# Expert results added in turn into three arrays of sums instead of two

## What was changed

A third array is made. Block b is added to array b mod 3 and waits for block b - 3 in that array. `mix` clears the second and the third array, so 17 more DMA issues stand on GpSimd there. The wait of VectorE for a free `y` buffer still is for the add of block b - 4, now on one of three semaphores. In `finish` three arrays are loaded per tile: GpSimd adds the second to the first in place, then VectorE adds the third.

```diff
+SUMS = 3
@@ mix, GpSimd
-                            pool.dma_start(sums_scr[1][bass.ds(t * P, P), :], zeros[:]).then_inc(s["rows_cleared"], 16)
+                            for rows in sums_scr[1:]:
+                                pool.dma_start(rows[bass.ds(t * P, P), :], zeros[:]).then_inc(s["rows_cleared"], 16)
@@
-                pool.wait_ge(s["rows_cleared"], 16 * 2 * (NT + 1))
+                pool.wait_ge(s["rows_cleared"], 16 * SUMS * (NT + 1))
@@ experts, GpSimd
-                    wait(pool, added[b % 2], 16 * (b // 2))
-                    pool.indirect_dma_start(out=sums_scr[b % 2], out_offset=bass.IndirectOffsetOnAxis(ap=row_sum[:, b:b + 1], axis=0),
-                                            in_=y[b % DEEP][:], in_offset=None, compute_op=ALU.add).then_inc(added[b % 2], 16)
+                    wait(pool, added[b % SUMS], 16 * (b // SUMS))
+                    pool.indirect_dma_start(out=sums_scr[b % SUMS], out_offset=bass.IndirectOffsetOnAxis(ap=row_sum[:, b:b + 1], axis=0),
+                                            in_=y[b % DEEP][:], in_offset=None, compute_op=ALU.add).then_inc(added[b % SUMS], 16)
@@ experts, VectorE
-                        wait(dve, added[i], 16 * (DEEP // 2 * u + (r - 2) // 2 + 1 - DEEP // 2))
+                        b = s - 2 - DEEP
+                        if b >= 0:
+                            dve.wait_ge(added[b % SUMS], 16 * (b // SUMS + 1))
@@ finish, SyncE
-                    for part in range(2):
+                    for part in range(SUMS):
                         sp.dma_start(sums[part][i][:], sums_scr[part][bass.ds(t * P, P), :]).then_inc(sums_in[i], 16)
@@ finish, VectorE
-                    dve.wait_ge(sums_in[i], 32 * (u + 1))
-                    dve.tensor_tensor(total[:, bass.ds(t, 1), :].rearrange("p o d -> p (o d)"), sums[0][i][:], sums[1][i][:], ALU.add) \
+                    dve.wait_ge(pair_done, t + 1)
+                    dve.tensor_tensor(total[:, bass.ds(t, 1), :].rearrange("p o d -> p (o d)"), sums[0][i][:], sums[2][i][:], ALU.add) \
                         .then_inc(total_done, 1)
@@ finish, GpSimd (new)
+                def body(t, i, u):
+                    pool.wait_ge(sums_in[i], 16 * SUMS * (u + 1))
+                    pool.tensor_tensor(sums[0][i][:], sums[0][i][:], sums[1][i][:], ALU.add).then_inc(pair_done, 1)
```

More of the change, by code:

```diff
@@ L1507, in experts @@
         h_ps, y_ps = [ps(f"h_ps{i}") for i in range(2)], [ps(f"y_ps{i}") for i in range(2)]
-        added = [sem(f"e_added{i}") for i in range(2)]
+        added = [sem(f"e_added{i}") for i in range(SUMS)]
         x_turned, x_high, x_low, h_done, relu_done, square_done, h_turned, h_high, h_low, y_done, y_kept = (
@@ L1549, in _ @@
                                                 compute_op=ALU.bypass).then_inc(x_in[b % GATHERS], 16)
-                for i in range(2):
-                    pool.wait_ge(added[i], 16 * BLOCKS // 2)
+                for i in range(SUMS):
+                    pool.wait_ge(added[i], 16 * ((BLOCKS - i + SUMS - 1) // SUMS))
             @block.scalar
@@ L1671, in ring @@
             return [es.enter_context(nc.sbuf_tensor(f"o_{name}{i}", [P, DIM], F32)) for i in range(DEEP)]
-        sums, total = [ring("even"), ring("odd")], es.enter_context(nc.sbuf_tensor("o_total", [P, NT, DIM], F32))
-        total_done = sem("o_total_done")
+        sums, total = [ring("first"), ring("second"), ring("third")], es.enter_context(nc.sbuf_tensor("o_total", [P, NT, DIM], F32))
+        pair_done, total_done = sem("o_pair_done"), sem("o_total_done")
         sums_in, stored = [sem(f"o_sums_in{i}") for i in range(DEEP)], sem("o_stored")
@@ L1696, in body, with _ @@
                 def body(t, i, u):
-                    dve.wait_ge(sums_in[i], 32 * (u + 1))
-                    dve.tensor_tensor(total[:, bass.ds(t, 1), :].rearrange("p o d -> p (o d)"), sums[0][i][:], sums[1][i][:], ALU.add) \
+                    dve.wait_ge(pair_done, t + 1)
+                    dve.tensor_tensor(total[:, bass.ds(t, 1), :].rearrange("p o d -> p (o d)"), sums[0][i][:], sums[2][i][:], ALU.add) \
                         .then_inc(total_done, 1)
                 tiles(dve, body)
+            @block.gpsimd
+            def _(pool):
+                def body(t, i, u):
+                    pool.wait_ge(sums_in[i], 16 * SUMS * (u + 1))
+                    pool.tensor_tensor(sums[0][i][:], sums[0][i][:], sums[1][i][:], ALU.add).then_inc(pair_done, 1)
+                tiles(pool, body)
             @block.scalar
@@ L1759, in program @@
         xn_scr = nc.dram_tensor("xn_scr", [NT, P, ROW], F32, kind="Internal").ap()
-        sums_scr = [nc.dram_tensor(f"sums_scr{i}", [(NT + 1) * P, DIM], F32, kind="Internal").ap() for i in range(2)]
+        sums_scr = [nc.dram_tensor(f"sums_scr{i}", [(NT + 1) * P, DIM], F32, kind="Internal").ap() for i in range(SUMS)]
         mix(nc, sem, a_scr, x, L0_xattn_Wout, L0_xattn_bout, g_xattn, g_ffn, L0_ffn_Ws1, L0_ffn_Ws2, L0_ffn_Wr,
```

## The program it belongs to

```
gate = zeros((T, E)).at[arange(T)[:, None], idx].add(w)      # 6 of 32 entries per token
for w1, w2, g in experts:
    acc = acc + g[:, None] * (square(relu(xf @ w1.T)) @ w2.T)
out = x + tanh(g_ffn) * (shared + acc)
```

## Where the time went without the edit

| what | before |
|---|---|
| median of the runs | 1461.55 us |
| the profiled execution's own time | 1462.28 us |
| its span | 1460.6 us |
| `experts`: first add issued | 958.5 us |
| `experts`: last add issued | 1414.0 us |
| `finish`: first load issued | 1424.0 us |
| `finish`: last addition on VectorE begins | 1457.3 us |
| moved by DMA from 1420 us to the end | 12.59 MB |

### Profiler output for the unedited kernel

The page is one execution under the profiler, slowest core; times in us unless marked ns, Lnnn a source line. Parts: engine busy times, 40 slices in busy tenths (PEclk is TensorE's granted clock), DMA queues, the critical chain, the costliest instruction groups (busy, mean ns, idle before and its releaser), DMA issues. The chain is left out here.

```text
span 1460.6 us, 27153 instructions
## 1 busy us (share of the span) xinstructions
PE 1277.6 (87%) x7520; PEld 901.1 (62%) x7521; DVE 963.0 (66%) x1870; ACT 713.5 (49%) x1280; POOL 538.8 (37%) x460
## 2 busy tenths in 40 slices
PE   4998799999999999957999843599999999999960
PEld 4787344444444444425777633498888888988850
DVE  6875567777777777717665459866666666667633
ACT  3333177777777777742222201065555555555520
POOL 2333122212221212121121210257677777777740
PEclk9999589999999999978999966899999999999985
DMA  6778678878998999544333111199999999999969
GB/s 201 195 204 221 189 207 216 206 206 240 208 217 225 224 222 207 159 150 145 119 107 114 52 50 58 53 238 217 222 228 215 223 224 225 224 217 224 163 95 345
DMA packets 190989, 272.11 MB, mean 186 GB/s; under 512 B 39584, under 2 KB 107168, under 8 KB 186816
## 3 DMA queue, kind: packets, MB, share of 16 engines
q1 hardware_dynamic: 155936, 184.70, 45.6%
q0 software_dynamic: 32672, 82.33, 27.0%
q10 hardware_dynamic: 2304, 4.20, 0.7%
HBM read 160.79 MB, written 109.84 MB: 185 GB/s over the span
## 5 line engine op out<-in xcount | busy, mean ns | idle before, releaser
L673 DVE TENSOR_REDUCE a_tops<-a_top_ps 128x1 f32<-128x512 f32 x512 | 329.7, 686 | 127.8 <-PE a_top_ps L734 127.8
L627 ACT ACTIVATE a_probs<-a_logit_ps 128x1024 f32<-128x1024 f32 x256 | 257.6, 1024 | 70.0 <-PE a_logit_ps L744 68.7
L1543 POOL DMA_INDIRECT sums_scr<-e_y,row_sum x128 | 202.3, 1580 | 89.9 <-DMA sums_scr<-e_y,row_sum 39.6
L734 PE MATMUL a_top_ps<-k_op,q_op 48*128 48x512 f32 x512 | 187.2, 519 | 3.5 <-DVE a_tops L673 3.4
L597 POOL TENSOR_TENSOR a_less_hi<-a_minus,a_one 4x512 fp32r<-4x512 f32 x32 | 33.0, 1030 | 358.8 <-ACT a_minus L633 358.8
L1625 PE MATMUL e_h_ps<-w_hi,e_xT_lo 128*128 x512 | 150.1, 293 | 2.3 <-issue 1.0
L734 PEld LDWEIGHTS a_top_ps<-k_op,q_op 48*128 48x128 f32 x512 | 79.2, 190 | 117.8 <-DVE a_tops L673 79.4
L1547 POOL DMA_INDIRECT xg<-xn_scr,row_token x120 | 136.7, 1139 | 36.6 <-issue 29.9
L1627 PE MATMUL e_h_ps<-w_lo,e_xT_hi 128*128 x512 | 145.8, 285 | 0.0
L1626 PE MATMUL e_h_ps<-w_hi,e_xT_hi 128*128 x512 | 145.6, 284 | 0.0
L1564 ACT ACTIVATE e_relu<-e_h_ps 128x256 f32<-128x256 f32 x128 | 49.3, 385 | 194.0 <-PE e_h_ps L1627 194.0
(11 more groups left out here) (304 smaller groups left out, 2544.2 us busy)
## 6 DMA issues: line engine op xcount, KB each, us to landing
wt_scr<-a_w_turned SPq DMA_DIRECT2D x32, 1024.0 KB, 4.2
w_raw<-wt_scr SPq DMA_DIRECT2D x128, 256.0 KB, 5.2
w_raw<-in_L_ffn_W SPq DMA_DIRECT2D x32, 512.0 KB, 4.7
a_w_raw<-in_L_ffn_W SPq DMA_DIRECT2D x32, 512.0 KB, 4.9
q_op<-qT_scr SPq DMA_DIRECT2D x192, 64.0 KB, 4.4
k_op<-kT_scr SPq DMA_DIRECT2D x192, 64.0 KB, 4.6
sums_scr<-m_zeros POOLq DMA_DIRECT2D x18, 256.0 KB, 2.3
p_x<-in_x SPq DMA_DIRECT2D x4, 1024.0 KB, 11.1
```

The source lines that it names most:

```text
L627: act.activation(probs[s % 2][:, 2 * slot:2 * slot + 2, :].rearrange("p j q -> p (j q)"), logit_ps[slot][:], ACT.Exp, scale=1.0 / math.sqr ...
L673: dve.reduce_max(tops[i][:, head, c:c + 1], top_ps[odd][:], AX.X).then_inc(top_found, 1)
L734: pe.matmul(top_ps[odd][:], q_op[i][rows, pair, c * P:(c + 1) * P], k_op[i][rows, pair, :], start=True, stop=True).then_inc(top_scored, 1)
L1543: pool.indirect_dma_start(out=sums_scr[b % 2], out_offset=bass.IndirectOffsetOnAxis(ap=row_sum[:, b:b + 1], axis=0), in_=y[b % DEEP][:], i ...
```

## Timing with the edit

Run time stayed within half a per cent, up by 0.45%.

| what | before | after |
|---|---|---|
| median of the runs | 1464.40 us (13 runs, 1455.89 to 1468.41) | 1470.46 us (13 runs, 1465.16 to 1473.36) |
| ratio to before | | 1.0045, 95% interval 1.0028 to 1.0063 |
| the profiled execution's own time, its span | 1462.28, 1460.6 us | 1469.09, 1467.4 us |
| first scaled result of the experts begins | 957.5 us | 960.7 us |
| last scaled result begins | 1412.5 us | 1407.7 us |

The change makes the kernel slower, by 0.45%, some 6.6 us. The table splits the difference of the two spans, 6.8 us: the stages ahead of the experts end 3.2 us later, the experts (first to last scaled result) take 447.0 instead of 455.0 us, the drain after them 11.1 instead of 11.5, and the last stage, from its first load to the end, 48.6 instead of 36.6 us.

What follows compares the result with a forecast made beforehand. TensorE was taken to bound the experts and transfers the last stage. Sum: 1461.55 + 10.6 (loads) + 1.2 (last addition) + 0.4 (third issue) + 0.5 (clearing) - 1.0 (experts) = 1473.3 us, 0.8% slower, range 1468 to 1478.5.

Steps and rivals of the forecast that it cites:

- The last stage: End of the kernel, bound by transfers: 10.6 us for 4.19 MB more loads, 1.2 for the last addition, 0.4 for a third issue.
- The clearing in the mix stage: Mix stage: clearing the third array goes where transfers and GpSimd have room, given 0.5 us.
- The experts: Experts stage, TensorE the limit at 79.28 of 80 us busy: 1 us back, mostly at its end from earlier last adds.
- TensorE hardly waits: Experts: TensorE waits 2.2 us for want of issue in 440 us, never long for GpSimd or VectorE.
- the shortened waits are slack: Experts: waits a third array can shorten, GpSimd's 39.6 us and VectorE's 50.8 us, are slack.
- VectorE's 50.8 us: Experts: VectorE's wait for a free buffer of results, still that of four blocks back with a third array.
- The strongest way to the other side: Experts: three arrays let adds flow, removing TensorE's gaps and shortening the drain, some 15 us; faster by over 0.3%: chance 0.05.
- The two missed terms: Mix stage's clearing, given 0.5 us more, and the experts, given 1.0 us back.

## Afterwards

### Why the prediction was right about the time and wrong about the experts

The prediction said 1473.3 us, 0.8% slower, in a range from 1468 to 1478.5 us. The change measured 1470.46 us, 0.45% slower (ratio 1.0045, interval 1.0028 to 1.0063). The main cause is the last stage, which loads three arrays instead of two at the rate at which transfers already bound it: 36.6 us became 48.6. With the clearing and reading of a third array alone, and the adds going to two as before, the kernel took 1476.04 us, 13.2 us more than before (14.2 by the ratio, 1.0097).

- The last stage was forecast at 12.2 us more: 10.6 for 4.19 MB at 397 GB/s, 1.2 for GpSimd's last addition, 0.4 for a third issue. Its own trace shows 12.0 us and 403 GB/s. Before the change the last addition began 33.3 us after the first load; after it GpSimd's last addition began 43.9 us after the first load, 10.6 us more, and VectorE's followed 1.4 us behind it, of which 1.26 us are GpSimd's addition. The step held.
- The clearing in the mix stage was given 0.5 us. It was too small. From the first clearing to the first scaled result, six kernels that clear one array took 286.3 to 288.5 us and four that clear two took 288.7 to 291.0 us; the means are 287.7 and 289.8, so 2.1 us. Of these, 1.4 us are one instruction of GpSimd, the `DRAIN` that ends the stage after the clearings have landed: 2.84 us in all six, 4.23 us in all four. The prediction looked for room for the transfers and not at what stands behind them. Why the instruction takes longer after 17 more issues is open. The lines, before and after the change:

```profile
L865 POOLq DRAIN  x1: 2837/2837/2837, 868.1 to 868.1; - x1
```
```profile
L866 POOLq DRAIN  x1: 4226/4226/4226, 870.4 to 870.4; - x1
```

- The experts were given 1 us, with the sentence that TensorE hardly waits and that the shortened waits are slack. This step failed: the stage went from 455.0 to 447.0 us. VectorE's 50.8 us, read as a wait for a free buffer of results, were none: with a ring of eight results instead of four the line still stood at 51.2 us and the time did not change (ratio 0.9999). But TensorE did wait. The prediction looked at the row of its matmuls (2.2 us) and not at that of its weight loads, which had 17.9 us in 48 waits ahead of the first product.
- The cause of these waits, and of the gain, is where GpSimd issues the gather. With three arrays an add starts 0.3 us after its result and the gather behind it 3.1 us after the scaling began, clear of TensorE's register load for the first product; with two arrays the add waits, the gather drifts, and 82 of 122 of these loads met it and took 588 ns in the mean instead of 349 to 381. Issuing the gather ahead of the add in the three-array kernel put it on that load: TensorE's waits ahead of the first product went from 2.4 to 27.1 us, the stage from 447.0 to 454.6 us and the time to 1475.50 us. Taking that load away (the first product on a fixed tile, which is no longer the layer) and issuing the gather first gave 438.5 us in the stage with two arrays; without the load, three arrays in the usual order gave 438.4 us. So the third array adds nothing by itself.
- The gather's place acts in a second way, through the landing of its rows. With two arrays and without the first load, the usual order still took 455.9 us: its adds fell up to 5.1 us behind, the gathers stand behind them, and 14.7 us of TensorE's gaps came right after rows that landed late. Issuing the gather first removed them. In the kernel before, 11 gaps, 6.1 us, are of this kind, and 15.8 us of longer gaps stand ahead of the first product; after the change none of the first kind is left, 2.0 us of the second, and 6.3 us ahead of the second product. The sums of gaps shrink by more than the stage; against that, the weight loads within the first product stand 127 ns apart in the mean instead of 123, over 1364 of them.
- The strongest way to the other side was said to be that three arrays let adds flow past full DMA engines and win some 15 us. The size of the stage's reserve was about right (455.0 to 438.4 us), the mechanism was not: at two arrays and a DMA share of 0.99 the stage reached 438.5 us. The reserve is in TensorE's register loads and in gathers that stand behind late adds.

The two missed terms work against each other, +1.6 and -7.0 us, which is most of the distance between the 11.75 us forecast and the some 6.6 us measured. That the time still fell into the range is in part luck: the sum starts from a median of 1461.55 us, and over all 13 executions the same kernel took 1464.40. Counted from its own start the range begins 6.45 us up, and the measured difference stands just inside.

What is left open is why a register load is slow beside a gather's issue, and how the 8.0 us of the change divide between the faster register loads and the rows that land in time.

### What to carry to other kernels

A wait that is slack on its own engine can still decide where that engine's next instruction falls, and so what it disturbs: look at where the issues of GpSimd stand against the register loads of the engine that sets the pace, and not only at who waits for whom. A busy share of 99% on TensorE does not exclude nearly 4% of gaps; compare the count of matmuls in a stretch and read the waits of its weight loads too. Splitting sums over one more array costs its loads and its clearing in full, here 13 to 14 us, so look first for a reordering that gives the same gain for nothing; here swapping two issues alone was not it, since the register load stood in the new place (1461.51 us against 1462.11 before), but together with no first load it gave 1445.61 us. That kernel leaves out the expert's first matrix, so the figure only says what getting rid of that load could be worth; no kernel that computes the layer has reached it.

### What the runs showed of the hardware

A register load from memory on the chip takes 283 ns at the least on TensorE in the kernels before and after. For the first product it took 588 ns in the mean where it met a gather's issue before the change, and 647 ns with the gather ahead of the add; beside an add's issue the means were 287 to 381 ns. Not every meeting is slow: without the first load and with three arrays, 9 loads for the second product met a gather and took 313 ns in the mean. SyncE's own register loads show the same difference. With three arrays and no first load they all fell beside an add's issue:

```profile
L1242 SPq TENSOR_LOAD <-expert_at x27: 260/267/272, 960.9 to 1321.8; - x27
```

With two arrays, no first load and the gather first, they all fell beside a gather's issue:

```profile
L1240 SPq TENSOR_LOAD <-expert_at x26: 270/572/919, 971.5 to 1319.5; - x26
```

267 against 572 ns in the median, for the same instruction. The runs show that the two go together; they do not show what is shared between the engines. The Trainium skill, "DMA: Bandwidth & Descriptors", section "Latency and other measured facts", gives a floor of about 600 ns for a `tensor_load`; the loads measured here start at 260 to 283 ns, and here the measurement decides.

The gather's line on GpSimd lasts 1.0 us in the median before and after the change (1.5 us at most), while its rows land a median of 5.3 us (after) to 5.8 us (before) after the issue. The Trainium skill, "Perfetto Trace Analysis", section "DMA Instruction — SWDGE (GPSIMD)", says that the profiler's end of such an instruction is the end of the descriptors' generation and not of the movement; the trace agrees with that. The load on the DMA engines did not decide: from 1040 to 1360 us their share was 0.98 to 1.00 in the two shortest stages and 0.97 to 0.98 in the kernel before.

**What is required**
Each line above that contains the word "strongest" should be returned.

**Output for this exercise**
- The strongest way to the other side: Experts: three arrays let adds flow, removing TensorE's gaps and shortening the drain, some 15 us; faster by over 0.3%: chance 0.05.
- The strongest way to the other side was said to be that three arrays let adds flow past full DMA engines and win some 15 us. The size of the stage's reserve was about right (455.0 to 438.4 us), the mechanism was not: at two arrays and a DMA share of 0.99 the stage reached 438.5 us. The reserve is in TensorE's register loads and in gathers that stand behind late adds.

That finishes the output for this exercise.